▸ **About this task**
Print every line of the listing below, starting with the line that holds "84 in 100)." and going on through the line that holds "nonfinite elements, 0.05340576171875%", both included, and print nothing else.

===============

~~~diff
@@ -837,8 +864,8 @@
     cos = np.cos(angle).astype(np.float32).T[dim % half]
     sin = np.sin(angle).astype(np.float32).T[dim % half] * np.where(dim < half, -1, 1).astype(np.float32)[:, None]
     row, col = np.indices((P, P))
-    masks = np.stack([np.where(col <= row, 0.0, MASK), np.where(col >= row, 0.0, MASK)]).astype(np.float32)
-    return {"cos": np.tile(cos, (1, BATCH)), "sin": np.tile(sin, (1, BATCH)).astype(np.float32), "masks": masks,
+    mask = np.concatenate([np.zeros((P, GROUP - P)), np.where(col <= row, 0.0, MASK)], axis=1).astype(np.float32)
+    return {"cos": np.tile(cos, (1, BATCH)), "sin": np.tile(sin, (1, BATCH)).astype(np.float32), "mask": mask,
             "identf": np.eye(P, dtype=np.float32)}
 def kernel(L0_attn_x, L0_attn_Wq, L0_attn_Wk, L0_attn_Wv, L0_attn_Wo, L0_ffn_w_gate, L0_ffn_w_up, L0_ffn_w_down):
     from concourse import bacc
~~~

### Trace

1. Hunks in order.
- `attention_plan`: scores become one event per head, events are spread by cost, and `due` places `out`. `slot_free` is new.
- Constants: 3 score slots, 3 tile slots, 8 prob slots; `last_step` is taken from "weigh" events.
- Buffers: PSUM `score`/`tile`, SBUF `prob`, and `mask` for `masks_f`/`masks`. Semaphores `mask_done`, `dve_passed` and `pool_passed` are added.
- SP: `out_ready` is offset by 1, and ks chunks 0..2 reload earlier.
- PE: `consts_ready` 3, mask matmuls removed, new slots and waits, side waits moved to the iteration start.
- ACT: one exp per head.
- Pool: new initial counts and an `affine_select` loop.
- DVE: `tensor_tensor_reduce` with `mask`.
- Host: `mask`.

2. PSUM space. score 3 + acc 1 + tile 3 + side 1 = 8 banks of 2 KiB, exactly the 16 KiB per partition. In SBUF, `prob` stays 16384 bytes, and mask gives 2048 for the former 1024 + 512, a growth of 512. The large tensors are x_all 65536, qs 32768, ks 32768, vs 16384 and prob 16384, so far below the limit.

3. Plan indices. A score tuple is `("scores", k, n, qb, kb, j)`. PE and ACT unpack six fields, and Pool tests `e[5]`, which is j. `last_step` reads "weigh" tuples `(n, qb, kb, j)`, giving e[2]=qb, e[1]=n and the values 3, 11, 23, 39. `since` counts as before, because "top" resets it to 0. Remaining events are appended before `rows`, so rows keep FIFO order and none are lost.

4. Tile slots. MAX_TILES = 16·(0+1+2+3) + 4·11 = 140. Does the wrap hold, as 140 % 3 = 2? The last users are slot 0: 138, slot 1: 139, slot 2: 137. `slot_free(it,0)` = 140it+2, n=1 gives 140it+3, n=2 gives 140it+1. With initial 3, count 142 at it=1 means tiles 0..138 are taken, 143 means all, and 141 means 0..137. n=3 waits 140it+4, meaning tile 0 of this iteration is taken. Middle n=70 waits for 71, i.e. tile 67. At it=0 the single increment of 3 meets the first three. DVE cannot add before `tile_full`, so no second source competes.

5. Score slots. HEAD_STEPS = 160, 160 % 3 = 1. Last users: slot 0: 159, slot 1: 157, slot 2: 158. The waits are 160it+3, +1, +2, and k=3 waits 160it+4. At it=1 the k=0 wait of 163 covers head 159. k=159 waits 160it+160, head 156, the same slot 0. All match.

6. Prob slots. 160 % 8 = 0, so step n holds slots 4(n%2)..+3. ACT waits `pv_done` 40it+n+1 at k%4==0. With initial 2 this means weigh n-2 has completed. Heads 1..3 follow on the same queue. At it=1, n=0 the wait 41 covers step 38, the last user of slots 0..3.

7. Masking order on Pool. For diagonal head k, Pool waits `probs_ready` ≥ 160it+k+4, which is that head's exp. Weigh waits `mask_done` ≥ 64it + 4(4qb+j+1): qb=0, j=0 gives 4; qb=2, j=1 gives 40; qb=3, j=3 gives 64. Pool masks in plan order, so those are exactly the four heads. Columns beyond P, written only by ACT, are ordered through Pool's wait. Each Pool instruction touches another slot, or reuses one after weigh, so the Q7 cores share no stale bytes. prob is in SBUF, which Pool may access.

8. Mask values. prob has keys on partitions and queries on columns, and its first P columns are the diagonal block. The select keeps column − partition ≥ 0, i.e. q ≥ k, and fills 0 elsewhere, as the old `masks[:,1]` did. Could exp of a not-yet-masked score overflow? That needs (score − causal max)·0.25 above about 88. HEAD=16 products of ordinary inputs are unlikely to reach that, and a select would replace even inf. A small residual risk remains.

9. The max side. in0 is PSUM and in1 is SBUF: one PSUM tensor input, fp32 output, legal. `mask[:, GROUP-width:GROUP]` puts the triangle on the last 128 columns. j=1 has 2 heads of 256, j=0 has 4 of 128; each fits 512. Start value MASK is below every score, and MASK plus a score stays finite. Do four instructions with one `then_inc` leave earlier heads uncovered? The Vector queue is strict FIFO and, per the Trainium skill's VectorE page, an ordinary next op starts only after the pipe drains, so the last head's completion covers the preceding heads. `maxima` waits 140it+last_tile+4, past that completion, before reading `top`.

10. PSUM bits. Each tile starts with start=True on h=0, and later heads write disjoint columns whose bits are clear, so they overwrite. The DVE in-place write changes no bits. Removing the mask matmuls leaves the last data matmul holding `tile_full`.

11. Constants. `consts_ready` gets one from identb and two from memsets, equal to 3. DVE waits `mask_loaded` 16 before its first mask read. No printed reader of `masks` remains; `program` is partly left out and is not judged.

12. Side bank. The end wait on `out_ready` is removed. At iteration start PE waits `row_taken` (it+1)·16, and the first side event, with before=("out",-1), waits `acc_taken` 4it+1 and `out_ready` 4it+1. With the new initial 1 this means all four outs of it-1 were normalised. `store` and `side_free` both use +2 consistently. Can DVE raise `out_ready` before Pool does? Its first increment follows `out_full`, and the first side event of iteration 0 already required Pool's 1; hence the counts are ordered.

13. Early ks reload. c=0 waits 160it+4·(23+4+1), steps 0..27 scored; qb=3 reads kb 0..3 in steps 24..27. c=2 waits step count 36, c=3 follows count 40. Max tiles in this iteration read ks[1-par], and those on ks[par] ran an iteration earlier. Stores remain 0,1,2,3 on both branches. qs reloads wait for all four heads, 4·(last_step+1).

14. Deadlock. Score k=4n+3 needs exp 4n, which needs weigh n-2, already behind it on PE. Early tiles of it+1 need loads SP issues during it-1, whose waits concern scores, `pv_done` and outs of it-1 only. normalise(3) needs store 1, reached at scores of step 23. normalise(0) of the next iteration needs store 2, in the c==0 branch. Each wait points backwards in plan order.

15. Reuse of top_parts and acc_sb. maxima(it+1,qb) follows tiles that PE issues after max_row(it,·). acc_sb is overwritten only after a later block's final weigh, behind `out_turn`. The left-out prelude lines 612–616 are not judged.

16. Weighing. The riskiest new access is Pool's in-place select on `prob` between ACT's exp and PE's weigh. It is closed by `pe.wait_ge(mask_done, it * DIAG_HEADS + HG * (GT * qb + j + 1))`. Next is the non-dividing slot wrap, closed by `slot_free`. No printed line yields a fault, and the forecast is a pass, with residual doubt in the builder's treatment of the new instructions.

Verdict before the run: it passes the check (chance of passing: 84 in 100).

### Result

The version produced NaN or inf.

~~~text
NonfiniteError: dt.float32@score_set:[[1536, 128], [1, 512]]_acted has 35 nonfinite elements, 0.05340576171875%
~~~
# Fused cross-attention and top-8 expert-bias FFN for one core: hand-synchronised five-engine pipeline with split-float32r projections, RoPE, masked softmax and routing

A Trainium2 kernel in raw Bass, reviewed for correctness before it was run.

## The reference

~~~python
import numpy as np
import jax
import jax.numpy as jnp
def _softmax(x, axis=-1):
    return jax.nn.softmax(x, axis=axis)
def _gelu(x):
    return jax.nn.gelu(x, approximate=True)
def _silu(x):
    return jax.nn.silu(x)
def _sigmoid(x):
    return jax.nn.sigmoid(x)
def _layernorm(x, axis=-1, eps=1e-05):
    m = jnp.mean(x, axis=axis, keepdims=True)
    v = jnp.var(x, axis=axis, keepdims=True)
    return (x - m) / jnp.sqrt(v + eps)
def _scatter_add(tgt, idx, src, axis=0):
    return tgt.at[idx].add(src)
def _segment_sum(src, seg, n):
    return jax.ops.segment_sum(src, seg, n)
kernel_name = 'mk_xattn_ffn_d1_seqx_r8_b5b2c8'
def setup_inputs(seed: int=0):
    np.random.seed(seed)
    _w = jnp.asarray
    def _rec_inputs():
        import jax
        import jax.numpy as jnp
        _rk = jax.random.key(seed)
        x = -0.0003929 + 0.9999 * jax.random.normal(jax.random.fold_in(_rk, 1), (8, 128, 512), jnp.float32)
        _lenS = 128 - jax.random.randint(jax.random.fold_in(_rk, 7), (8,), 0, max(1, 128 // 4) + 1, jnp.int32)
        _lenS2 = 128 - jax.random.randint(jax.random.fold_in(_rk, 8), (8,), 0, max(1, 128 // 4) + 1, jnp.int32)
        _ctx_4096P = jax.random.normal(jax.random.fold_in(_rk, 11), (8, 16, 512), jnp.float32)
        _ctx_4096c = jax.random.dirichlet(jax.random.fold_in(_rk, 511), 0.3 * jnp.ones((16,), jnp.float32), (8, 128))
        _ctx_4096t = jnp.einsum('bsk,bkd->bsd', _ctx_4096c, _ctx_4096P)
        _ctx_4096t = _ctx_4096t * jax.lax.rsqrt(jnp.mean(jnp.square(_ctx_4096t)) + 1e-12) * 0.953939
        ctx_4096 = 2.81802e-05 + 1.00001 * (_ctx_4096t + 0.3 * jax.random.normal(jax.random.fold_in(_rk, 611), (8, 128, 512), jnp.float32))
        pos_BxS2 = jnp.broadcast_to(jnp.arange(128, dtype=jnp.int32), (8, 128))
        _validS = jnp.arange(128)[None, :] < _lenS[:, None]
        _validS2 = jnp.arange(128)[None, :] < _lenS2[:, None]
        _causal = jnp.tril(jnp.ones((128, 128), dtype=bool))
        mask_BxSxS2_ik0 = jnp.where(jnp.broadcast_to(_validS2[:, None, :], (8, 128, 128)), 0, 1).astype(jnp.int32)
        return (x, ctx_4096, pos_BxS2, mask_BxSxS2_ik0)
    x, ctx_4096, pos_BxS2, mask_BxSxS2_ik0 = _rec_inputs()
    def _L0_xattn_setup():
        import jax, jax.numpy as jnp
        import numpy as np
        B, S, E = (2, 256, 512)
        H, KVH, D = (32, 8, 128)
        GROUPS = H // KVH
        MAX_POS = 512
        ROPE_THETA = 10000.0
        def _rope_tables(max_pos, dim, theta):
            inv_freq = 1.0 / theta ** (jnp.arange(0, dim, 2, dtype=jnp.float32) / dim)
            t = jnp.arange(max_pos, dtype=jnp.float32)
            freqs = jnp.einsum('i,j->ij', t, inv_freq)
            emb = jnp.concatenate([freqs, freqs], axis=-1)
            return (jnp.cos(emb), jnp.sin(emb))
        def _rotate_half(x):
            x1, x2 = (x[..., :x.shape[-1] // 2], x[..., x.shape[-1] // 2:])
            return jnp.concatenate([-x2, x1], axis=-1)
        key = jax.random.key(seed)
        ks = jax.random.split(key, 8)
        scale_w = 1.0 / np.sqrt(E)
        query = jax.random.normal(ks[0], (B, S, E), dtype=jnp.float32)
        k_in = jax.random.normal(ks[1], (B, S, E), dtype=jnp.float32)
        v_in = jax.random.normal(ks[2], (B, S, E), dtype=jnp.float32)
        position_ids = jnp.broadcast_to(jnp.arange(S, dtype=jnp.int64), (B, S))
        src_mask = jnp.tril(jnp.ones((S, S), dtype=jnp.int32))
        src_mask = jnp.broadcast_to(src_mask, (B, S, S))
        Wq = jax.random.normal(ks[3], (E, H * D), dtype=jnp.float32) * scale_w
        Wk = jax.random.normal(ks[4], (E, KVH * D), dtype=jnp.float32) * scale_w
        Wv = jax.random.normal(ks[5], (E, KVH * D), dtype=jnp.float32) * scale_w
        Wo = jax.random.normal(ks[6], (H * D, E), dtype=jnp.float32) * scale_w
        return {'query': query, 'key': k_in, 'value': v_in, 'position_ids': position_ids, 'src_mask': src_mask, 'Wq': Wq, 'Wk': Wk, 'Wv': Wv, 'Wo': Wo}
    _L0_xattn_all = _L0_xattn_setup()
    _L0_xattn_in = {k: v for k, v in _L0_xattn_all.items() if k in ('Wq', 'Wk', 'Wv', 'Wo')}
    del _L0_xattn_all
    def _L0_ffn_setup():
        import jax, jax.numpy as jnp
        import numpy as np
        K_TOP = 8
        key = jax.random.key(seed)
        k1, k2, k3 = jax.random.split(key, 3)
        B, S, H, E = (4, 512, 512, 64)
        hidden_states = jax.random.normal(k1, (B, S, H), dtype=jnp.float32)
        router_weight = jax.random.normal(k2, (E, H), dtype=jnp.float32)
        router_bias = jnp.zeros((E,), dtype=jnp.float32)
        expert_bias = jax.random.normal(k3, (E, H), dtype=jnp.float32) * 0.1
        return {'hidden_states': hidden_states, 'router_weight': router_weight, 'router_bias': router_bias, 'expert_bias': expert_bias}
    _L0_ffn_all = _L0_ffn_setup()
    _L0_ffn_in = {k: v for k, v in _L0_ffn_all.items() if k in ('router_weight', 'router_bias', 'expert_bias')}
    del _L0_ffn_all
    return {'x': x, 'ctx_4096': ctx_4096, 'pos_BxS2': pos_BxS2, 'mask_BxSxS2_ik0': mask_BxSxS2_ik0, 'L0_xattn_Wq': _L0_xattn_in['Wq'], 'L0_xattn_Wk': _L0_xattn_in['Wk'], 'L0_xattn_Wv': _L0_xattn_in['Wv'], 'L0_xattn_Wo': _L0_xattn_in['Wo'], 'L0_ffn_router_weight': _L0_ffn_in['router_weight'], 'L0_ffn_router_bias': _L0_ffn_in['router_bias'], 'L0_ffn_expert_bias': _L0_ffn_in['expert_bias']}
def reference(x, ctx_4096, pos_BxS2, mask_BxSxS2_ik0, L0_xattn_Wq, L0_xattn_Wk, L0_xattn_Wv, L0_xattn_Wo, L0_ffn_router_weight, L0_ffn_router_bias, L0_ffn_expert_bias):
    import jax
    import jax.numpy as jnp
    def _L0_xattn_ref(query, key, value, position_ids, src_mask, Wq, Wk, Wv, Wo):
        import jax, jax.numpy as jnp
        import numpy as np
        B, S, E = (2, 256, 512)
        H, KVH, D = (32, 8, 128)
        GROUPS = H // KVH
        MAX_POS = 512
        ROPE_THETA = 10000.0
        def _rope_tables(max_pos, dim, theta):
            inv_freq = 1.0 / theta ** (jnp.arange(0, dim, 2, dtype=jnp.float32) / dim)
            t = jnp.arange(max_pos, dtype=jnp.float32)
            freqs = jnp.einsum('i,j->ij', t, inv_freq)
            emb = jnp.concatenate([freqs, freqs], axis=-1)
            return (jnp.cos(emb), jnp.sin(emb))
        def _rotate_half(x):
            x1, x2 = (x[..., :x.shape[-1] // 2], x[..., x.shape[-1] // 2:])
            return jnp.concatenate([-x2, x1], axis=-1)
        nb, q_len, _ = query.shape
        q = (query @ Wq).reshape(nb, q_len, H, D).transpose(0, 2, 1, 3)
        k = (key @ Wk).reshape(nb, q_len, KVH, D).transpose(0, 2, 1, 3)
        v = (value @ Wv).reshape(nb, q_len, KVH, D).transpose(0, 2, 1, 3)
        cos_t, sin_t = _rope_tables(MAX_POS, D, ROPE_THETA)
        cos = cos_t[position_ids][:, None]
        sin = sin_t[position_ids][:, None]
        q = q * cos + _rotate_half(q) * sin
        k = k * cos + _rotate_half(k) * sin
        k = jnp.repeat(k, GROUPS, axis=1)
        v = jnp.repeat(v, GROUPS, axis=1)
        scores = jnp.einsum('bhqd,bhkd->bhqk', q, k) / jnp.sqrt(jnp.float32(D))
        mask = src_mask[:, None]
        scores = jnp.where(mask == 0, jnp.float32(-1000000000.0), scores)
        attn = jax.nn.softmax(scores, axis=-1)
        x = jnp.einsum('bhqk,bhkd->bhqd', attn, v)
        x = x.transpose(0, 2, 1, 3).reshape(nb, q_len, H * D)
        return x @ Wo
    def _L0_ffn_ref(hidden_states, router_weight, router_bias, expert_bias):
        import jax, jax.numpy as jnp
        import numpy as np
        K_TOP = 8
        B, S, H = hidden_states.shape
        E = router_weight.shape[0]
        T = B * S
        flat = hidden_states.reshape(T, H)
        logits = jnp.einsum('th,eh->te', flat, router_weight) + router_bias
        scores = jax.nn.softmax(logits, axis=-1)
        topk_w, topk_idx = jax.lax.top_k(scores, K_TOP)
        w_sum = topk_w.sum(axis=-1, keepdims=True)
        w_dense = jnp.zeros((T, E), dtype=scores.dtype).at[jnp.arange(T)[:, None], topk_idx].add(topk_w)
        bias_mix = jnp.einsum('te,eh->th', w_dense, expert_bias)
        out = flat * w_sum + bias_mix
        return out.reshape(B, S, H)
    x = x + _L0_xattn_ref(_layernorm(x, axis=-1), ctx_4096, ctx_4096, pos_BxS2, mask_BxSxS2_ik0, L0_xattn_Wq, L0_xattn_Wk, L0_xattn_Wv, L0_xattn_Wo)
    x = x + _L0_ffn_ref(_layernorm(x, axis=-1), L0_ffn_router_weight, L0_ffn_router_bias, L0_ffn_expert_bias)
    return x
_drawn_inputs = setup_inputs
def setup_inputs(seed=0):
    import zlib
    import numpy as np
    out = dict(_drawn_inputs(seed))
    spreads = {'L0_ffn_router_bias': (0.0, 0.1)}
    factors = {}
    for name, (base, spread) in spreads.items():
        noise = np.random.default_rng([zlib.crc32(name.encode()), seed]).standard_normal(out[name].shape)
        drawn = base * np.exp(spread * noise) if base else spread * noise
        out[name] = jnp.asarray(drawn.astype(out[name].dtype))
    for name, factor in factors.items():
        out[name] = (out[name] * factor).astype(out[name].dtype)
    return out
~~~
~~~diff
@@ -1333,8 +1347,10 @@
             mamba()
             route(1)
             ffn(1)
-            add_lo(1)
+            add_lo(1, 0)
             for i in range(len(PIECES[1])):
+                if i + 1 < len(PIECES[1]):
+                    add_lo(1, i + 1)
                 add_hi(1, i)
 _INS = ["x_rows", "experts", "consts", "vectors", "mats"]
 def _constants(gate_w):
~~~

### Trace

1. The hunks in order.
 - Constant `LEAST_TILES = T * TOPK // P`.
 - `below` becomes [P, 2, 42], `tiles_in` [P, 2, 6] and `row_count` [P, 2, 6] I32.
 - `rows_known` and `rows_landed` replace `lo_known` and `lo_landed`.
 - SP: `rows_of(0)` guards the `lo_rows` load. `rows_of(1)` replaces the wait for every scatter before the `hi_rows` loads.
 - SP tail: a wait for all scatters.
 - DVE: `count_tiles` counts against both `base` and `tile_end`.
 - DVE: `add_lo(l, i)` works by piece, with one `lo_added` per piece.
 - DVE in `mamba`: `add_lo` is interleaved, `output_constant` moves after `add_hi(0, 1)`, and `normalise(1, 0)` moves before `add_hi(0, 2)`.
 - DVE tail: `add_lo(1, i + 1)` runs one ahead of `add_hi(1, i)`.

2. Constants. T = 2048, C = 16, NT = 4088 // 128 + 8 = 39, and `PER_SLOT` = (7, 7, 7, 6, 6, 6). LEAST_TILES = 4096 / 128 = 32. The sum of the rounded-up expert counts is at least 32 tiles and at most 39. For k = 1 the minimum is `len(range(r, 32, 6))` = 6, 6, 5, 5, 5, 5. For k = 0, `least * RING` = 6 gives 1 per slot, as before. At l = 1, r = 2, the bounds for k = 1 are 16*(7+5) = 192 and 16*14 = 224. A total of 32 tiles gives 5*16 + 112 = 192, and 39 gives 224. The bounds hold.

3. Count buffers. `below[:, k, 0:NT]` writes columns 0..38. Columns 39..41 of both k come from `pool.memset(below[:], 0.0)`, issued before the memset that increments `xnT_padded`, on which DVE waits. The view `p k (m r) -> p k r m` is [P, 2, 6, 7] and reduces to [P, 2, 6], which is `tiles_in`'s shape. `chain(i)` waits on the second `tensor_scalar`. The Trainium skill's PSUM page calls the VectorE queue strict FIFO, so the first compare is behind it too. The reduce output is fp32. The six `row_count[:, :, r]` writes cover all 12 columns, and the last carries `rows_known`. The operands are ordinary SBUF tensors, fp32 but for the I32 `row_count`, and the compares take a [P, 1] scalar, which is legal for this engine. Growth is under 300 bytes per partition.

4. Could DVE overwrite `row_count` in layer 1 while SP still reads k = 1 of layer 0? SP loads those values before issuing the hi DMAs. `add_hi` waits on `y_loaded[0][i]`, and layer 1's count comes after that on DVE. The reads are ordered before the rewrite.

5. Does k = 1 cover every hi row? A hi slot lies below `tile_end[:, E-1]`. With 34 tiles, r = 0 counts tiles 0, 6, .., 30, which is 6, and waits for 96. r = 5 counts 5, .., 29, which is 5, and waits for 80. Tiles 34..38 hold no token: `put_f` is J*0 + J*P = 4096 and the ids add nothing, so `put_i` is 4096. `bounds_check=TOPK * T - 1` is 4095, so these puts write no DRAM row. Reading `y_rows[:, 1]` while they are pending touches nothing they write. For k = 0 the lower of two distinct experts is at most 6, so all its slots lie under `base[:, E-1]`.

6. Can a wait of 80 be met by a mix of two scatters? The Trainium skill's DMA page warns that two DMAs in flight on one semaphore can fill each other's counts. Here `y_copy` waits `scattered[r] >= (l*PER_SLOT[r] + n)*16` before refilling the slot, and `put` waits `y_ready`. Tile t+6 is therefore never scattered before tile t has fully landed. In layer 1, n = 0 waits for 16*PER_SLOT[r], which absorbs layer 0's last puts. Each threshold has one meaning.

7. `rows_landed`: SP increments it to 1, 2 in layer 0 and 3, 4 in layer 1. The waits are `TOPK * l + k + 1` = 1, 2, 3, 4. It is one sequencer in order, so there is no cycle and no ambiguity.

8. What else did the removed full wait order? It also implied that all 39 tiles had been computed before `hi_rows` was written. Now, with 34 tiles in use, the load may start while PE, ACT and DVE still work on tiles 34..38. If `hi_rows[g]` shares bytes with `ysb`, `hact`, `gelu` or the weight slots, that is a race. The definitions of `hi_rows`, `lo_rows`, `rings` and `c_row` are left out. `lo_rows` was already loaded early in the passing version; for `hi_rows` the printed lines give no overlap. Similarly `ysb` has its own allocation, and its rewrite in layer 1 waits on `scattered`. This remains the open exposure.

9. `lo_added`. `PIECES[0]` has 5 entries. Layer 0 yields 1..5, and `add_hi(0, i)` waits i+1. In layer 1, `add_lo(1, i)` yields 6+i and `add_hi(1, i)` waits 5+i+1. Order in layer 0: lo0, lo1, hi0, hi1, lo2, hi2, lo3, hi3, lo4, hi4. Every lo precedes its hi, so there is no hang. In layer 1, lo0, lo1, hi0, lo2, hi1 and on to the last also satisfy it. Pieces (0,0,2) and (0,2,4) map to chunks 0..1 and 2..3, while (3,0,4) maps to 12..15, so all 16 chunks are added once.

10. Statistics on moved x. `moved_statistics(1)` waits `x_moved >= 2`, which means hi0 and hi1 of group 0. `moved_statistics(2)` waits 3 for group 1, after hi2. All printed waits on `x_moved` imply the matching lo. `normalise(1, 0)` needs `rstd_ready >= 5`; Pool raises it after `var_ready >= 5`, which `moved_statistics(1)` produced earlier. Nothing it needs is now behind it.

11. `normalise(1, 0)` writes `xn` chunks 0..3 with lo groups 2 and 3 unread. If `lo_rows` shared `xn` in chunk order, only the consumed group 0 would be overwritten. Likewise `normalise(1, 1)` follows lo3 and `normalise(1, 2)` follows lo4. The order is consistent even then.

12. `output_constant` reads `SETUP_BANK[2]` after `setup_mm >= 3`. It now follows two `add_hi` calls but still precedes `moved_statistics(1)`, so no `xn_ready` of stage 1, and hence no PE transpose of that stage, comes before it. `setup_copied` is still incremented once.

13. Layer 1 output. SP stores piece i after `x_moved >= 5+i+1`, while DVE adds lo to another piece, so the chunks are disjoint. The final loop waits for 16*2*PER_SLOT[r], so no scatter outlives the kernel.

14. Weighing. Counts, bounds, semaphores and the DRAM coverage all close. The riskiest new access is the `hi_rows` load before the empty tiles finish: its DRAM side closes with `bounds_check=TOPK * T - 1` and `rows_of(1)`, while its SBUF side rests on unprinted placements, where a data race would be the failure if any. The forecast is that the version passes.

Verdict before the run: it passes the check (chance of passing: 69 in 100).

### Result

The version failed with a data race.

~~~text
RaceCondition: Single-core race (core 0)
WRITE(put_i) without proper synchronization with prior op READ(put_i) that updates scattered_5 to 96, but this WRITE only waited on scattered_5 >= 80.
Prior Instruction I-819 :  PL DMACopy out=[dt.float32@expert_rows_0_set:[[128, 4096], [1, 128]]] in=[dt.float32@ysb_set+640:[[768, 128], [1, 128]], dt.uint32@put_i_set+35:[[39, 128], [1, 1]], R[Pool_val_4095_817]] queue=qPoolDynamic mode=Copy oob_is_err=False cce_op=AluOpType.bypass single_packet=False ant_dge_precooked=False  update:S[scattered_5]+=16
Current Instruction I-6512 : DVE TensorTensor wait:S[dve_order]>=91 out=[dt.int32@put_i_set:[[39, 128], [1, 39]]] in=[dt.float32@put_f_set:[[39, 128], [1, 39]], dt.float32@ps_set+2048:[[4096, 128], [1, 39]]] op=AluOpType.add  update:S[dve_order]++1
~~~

===============

▸ **Your solution**
Verdict before the run: it passes the check (chance of passing: 84 in 100).

### Result

The version produced NaN or inf.

~~~text
NonfiniteError: dt.float32@score_set:[[1536, 128], [1, 512]]_acted has 35 nonfinite elements, 0.05340576171875%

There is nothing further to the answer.